Thursday, June 09, 2005

Rules and Regs: the Good, the Bad, the Community

Are there any situations in which other people or institutions (e.g., schools, governments, youth groups) have a right to tell YOU what to do (with YOUR body or YOUR actions)?

Hmm…. Many different situations arise where an individual is faced with a choice to either follow the “mandates” of an institution or not to follow them and to suffer the consequences. Take Wheaton College, for example…. Students and faculty that are a part of that college have signed a pledge stating that they will not drink or smoke. In any case, the institution, Wheaton College, is setting a boundary that students and faculty members can choose to uphold or choose to break.

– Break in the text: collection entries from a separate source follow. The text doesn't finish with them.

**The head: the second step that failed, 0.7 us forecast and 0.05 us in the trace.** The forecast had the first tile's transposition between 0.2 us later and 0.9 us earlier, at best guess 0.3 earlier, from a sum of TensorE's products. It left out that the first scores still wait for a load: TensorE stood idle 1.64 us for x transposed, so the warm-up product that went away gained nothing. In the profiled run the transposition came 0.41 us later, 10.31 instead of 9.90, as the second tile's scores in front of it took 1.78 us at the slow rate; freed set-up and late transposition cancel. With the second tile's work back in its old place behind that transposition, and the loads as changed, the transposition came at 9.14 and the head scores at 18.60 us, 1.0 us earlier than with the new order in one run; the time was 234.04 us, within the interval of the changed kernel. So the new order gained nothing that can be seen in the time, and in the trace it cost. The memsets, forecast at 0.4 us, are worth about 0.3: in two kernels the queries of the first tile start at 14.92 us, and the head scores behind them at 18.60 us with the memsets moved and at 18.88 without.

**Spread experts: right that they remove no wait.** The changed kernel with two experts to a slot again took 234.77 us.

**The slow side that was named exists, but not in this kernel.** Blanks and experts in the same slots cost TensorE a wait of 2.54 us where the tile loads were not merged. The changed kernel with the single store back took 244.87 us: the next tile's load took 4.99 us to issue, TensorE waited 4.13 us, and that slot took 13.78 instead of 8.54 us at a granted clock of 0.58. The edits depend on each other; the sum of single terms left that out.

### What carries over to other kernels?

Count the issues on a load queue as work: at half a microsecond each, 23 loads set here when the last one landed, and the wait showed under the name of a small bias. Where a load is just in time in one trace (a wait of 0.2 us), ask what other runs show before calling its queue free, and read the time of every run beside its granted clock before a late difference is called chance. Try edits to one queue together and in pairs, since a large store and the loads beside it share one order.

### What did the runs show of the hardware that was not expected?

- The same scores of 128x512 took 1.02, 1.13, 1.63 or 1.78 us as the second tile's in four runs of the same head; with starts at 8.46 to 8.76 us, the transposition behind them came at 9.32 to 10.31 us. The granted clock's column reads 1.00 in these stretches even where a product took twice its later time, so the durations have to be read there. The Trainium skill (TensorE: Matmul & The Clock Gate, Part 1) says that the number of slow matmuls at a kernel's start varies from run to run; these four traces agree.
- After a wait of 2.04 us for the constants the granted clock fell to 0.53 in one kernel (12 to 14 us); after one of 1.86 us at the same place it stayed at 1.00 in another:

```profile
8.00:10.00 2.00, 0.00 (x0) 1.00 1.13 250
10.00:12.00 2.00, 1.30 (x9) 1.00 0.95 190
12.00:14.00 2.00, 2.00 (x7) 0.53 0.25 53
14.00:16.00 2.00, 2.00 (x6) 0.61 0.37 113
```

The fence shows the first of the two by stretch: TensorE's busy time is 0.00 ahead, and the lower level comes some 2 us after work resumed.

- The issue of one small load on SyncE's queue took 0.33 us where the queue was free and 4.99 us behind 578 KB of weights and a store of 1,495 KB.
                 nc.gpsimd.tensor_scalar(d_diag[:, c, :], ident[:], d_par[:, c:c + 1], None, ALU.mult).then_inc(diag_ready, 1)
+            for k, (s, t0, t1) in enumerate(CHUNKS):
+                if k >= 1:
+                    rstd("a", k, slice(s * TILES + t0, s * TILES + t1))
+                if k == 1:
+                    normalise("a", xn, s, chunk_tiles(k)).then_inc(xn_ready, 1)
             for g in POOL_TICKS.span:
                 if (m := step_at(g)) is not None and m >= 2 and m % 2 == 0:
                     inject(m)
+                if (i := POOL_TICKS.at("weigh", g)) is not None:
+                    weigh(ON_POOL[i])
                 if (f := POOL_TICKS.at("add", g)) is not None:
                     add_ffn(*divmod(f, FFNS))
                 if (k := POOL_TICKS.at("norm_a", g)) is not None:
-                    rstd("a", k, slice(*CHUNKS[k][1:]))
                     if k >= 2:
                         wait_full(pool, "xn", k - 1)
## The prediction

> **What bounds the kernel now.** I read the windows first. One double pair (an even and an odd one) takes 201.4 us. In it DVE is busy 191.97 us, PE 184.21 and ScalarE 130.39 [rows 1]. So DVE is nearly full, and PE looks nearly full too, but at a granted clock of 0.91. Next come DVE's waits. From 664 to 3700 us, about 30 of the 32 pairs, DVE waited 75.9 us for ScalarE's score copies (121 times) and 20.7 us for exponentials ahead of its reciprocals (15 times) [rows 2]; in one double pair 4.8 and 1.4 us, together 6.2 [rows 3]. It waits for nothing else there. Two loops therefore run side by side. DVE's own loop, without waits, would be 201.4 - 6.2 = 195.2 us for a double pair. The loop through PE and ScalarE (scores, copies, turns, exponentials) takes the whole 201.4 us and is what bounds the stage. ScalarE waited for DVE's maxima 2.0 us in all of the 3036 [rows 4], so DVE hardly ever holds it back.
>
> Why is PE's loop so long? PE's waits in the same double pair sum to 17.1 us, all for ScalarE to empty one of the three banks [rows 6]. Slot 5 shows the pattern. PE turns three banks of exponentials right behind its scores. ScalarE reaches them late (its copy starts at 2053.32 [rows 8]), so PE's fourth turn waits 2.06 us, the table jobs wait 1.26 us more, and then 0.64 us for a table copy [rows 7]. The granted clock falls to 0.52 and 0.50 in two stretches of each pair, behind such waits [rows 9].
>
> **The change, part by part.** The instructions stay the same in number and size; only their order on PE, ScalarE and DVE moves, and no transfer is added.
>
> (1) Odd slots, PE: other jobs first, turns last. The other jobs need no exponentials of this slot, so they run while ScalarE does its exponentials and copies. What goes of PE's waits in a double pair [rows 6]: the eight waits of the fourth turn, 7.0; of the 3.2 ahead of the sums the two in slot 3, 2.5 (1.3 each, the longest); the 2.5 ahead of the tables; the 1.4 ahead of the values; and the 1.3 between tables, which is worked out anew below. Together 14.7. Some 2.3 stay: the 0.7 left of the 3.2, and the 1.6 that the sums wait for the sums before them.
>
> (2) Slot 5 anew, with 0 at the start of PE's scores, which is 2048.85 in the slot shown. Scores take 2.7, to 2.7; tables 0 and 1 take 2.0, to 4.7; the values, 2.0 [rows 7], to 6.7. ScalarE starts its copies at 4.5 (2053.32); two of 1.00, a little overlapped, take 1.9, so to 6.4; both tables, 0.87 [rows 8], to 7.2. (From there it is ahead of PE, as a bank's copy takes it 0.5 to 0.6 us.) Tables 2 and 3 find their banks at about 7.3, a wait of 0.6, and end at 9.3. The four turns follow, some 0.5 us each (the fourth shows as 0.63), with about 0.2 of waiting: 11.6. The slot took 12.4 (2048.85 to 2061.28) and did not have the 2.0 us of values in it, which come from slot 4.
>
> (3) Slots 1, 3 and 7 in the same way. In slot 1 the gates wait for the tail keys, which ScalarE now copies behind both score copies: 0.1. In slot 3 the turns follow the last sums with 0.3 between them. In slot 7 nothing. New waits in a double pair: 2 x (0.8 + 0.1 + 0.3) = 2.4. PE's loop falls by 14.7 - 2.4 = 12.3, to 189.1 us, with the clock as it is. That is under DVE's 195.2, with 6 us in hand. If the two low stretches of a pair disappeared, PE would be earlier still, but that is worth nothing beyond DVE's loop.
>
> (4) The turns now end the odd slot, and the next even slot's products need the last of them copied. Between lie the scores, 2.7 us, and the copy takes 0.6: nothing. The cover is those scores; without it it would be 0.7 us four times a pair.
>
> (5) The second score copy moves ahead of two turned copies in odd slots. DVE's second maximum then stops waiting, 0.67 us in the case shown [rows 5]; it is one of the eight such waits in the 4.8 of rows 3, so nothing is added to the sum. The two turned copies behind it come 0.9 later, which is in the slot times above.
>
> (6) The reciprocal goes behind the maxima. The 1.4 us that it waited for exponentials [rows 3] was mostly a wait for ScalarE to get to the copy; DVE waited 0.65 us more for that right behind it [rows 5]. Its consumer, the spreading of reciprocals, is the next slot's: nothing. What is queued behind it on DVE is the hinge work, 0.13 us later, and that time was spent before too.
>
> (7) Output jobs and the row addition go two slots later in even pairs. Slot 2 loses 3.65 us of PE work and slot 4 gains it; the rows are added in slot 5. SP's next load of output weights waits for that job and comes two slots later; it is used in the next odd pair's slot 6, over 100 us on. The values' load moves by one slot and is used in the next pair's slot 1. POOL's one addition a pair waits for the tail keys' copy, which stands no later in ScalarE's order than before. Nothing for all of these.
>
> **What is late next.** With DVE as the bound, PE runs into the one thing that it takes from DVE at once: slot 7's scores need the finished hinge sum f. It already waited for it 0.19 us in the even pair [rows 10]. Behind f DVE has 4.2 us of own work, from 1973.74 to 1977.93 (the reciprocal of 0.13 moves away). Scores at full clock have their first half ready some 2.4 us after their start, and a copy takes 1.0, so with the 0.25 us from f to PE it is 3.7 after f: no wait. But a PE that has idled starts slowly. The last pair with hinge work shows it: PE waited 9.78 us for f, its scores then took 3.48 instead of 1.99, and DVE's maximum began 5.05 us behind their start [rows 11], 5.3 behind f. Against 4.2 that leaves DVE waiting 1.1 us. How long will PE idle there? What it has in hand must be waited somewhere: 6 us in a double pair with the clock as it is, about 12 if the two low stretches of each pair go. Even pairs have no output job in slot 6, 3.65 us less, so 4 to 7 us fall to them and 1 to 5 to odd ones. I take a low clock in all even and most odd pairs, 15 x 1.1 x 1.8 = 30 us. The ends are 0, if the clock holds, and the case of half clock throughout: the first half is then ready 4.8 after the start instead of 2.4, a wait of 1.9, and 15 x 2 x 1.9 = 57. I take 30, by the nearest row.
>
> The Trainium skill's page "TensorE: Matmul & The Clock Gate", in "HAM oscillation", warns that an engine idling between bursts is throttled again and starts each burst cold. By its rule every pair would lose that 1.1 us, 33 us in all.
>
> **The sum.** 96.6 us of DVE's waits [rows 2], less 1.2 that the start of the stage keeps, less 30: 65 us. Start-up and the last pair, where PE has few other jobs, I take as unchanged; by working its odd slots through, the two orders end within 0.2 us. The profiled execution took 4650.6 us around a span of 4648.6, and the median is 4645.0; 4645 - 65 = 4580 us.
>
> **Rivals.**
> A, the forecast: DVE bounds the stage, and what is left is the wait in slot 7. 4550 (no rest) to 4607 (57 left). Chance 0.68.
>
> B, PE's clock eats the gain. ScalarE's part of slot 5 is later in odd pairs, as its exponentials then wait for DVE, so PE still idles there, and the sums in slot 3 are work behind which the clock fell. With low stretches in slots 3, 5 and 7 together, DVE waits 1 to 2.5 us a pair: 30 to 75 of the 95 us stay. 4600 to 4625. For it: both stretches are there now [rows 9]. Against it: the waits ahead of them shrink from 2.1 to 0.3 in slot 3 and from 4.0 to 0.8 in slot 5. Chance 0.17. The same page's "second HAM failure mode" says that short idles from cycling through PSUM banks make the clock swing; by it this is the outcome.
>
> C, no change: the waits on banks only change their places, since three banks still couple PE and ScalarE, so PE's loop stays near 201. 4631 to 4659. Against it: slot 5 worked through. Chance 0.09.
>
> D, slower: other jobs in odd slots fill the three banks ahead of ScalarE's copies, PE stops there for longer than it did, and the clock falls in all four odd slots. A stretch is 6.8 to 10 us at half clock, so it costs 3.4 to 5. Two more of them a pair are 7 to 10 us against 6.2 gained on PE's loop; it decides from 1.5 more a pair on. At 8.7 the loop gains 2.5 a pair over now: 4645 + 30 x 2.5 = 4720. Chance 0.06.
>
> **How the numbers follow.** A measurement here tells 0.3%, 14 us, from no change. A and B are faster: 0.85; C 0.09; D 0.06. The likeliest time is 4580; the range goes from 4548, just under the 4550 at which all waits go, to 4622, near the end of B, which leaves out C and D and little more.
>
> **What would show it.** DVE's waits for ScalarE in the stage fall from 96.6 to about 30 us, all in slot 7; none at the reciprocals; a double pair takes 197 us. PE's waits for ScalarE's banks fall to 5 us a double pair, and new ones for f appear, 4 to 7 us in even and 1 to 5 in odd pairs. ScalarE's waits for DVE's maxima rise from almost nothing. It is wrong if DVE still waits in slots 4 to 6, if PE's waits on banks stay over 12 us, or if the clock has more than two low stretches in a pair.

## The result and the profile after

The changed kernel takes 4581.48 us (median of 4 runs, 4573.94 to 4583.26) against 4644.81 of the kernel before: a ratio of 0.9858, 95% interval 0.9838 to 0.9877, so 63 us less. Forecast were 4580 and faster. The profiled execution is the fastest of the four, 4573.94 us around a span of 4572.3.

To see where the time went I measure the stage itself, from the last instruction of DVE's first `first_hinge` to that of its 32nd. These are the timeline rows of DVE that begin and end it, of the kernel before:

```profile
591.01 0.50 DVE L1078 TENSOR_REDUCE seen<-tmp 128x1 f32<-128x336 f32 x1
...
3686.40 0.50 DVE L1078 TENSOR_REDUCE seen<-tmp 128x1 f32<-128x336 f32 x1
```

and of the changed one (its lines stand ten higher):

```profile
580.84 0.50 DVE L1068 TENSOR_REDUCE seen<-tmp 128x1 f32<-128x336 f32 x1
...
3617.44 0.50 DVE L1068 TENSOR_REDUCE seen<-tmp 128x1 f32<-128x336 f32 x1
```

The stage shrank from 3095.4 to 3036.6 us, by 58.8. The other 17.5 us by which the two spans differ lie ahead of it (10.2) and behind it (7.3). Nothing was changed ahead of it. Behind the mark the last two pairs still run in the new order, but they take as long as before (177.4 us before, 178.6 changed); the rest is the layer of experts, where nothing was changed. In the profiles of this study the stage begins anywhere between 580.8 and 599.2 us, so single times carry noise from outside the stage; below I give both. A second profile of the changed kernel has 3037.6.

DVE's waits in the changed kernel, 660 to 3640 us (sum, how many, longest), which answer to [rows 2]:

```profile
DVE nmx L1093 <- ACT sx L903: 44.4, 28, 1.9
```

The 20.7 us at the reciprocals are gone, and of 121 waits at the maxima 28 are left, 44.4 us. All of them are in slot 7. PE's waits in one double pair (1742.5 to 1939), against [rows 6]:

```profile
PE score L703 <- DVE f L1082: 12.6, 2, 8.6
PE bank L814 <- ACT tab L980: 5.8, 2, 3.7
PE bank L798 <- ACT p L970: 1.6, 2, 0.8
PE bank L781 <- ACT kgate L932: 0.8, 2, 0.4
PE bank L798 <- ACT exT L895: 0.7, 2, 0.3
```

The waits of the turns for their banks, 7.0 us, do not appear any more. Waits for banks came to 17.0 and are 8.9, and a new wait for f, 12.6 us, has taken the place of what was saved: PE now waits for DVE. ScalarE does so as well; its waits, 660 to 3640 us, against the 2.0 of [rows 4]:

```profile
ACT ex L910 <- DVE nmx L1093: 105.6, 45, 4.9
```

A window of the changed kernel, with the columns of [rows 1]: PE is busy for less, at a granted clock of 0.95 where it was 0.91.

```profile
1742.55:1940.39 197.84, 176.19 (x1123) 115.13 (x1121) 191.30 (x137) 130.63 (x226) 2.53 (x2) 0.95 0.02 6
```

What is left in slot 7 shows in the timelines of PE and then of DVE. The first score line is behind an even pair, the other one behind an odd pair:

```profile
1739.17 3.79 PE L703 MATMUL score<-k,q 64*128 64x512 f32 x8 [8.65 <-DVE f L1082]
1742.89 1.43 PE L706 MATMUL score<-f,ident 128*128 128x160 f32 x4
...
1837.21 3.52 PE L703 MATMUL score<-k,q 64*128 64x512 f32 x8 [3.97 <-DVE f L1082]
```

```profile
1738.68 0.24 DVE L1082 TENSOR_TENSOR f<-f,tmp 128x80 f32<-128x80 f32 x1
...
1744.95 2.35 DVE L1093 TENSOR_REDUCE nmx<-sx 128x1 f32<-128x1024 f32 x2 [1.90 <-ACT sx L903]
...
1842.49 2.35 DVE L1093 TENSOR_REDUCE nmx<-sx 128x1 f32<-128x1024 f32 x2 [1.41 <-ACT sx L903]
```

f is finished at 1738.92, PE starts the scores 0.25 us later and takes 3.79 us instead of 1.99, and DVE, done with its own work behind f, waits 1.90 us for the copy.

They have the choice to become part of the college, and abide by the rules, or they have the choice to go elsewhere. In this case, the institution is, in essence, telling students and faculty what to do with their choices about drinking and smoking; the college is “regulating” what they can and cannot do with their bodies.

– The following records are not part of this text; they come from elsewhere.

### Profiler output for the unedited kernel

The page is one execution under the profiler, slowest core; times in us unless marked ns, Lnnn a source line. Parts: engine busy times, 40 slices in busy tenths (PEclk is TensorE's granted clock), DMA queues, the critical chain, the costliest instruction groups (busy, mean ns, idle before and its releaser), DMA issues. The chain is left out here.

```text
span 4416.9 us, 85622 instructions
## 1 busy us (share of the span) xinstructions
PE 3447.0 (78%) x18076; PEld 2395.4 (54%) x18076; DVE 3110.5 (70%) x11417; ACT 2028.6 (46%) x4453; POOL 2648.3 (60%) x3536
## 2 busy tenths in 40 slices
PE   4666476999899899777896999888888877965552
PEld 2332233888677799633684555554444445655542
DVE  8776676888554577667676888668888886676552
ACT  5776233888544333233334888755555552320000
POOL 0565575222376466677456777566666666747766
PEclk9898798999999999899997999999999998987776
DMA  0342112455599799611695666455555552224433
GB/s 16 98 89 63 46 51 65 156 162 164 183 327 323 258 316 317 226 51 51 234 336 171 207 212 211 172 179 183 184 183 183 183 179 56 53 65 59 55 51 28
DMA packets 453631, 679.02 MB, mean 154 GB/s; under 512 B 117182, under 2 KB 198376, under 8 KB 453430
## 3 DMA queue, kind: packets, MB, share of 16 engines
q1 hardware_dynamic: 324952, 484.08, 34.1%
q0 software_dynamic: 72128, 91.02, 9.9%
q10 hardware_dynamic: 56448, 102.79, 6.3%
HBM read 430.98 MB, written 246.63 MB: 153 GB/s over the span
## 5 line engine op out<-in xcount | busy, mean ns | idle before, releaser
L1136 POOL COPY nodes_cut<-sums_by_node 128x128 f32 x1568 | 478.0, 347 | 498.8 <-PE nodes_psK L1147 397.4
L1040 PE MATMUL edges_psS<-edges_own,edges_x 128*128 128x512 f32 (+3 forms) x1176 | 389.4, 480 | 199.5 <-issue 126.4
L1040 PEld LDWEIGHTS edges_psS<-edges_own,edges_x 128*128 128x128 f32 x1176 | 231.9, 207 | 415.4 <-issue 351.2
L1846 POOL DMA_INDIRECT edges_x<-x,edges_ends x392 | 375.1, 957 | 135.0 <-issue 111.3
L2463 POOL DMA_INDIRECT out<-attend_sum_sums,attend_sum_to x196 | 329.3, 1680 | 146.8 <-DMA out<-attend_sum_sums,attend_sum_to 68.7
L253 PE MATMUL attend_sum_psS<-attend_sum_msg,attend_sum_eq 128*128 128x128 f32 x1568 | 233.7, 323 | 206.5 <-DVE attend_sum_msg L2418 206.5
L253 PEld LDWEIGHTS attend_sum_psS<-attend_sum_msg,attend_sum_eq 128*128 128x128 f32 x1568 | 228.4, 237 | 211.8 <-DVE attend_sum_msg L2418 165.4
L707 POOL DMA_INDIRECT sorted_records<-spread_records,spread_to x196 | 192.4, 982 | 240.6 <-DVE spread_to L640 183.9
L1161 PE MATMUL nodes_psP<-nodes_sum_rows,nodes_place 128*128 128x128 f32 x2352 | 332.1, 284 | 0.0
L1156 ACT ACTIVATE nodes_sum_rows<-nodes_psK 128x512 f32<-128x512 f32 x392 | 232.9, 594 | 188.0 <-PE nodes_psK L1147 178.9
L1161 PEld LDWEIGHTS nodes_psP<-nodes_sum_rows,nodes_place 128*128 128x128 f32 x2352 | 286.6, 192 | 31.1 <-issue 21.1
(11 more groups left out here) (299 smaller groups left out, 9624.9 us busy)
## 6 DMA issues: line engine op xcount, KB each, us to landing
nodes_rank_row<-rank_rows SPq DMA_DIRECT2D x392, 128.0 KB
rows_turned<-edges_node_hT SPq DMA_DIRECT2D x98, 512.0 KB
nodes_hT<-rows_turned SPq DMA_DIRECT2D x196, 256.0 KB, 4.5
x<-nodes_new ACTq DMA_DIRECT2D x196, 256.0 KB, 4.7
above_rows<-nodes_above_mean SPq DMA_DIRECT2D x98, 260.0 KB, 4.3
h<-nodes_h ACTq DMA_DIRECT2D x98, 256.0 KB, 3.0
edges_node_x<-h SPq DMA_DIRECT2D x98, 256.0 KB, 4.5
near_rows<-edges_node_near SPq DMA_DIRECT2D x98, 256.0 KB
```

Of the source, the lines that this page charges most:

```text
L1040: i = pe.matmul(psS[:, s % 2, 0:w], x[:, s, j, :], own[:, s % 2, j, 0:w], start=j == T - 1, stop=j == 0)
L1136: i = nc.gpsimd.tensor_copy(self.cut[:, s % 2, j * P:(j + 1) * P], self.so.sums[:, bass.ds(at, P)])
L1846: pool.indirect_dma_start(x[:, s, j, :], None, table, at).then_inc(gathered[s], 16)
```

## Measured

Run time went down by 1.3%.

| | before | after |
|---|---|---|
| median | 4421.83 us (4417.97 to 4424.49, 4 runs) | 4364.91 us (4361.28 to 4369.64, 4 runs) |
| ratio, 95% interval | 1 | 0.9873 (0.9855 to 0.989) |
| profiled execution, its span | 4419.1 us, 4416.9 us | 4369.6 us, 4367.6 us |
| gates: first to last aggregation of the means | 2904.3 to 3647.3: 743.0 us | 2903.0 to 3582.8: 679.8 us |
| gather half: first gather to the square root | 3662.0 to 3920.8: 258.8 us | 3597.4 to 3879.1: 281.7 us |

Consider another question: When do the rights of the individual have to conform to the mandates of the institution? More specifically for us, could church authority go too far in exerting its “power” over the members of its body? Can the leadership of your church (or mine) expect its members to follow every “rule” that is configured? (And what did Jesus say about the legalists and lawmakers anyway.) But without even going into that argument, don't individual lay people have “rights” too, right? Whose rights take priority? George Bernard Shaw raises a great question,

"Do a smoker and non-smoker have the same rights on
the same railway car?"

Quite obviously the answer to that question has to be no. Both of the people on the train will not be completely appeased by either of the choices that could be made. However, a choice will be made. Therefore, the question remains: who has the right rights: leadership or its members?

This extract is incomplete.